Partly paid-up rights issue shares of Reliance Industries ended up 8.5% at Rs 700 per share on BSE Sensex after opening the trading session at a premium price of Rs 689 apiece.
Partly paid-up rights issue shares of Reliance Industries ended up 8.5% at Rs 700 per share on BSE Sensex after opening the trading session at a premium price of Rs 689 apiece. The shares were expected to list even higher but a weak market on Monday pulled the prices down.

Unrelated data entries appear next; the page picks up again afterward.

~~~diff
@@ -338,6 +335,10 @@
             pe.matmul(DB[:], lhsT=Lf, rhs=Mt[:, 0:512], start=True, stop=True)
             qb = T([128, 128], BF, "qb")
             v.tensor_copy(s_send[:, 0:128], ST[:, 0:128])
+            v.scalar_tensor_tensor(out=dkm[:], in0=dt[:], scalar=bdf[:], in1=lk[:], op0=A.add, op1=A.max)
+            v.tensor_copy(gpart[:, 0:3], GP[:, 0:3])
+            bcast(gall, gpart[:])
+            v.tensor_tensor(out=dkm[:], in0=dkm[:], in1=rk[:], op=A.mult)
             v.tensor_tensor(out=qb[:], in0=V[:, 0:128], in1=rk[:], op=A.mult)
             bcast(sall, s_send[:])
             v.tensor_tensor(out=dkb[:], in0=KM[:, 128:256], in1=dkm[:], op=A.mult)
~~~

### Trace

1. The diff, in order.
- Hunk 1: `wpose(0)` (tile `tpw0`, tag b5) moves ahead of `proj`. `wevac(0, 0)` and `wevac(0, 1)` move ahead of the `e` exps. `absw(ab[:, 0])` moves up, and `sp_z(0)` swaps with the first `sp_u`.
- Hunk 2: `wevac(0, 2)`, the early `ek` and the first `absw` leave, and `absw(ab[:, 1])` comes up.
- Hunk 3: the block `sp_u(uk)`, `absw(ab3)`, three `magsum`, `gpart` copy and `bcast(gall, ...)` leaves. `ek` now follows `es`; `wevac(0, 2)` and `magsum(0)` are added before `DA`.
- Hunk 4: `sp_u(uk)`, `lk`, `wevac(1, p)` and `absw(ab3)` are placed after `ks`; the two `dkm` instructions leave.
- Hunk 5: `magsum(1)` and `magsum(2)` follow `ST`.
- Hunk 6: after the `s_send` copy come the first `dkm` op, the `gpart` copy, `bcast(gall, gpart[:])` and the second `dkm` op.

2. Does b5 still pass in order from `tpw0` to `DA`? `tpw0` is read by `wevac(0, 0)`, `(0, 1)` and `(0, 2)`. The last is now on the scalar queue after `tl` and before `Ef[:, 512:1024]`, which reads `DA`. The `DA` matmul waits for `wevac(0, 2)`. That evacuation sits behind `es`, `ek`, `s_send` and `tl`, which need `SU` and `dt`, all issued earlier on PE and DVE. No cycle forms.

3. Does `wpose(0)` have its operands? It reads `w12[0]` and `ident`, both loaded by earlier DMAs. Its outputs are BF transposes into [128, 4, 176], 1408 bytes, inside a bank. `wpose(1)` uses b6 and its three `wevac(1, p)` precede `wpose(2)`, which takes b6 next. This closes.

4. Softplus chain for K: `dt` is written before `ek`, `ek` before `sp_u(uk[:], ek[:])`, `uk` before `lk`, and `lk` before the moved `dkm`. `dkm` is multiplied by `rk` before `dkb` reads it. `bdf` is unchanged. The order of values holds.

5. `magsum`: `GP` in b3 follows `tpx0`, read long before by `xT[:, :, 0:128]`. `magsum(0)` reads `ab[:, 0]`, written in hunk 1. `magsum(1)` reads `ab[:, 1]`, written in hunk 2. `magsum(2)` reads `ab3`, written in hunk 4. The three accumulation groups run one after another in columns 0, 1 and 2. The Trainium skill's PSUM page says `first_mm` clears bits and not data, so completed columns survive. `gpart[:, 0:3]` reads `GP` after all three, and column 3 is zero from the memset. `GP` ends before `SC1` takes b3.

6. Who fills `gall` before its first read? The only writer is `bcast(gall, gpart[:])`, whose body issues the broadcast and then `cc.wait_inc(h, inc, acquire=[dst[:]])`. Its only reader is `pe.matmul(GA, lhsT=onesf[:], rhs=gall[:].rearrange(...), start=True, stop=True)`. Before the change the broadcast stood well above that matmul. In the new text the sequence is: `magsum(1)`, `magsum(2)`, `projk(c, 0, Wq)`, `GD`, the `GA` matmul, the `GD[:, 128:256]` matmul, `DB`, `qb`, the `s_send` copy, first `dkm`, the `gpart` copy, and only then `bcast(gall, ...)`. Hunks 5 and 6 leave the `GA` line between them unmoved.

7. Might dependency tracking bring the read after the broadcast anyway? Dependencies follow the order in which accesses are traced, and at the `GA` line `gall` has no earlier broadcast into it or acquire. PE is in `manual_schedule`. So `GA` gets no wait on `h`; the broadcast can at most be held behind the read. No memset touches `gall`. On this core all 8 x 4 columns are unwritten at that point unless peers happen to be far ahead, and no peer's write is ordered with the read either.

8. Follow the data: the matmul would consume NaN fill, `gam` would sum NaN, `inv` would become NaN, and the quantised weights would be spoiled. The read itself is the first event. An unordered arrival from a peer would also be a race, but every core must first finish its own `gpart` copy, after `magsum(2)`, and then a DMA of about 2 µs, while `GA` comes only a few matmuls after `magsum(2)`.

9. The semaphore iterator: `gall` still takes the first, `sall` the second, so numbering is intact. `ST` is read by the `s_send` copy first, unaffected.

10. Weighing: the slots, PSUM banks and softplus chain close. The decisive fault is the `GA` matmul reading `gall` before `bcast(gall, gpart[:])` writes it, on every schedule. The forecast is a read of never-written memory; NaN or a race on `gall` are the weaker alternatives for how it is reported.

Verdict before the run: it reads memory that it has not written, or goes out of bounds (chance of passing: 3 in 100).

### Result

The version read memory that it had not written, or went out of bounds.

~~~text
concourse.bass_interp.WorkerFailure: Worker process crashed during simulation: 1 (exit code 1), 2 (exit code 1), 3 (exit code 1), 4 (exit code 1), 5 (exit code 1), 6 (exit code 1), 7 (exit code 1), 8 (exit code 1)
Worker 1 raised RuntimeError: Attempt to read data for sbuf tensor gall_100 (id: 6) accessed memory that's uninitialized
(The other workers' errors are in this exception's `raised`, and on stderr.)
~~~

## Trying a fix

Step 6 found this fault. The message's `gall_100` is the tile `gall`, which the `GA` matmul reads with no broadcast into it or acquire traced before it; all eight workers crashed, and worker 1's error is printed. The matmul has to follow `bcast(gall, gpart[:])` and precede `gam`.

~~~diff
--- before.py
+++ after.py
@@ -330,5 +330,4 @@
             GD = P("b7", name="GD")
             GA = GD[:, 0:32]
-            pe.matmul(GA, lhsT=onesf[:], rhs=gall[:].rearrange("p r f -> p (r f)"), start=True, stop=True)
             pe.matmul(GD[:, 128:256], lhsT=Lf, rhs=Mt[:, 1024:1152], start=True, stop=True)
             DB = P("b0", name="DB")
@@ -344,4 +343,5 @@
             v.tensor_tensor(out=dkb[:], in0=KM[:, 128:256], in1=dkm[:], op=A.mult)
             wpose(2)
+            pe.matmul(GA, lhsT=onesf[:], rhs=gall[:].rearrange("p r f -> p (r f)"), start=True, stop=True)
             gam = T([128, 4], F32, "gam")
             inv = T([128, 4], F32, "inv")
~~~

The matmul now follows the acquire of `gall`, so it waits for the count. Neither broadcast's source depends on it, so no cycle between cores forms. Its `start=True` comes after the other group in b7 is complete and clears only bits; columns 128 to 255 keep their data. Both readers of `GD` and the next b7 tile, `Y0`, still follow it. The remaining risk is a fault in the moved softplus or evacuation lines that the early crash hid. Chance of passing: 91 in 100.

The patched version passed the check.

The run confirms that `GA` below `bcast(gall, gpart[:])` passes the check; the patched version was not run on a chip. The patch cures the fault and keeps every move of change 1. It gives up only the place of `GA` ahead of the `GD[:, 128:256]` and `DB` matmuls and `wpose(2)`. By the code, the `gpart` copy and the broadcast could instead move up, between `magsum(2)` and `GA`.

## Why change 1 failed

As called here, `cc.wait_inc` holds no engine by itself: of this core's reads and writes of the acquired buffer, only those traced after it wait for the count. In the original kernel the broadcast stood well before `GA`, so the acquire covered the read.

The stocks that are partly-paid up as of now, touched a high of Rs 710 per share and a low of Rs 665. The Rs 53,124 crore rights issue of Reliance Industries Ltd (RIL) was the biggest ever to have entered the Indian stock market.
According to the payment structure proposed by RIL for the Rs 53,124 crore rights issue, those who subscribed had to only pay 25% of the price right now and the remaining in two installments next year. This helped the RIL rights issue get oversubscribed 1.6 times despite a muted market sentiment owing to the coronavirus pandemic and the resultant slowdown in the world economy. The rights issue offered shares of the company at Rs 1,2570 per share, a 14.8% discount. The fully paid up shares of the Mukesh-Ambani led RIL, on the other hand, ended the trading session flat, aided by some recovery in the later hours of the trading session. RIL shares on BSE Sensex closed at Rs 1,589 per share, up 0.04%. The stock held on despite the weak market sentiment that saw the benchmark index tank as much as 800 points during the day.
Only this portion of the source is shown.